Она натянула на уста лучезарную улыбку, однако глаза оставались холодными.
– Пройдем в тронный зал и поговорим.
– Прости меня, Хенемет-Амон, я не стал бы тебя тревожить без причины.
– Знаю, поэтому и пришла. Уверена, у тебя есть на то повод и зла не держу, – сложив ладони перед собой, молвила та, – идем.
Подойдя ко входу в тронный зал, она кивнула телохранителям:
– Никто не должен нам мешать.
– Как пожелаете, Великая царица.
Меджаи загородили своими телами проход, когда Хатшепсут и Яхмеси скрылись внутри.
Это было просторное помещение с высоким потолком, свод которого поддерживали колонны из мрамора.
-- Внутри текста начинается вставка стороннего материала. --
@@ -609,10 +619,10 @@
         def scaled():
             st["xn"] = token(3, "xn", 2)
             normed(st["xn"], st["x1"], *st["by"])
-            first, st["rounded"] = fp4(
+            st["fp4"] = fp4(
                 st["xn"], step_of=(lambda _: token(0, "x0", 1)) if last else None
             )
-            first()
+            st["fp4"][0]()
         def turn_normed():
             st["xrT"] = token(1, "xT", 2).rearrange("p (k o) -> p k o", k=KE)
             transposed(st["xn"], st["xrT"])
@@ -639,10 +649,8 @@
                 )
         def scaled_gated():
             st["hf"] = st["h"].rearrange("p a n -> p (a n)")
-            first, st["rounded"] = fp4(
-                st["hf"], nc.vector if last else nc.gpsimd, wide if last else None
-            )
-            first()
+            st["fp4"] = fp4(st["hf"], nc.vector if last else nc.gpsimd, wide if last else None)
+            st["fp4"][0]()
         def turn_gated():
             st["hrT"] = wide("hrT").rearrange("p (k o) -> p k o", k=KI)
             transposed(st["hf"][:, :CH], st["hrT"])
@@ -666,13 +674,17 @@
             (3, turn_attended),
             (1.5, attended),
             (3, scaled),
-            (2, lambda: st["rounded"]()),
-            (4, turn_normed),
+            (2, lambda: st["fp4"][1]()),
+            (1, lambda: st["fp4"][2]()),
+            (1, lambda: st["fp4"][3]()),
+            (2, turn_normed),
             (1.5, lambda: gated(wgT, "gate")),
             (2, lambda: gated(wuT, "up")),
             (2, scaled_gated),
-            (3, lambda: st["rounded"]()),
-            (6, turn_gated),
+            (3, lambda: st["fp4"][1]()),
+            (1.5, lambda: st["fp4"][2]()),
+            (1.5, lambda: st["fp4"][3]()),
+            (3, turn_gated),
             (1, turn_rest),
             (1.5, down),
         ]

Пол устилал красный ковер с изображениями желтых скарабеев. Узкой дорожкой он проходил через весь зал до небольшого возвышения, на котором находился трон Владыки Та-Кемет. Полностью покрытый золотом, с подлокотниками в виде львиных голов, он сверкал в пламени треножников, располагавшихся по обе стороны от него. Сидение было мягким и слегка вогнутым. Невысокую спинку украшала роспись с ликами Херу и Усира.
Стены зала покрывала синяя глазурь, поверх которой были нанесены изображения скачущих антилоп, а на потолке виднелись рисунки цветков лотоса, растущих в илистых водах Хапи.
– Что ж, – Хатшепсут повернулась к Яхмеси, – теперь нам никто не сможет помешать. Говори, зачем ты просил встречи со мной?
Старый воин посмотрел ей прямо в глаза. В эти знакомые, синие глаза. Они так напоминали ему о Джехутимесу… великом и горячо любимом Аа-Хепер-Ка-Ра. Царица была полной копией своего отца. Не только внешне, но и нравом. Сильная, решительная… За исключением одного. Она была женщиной.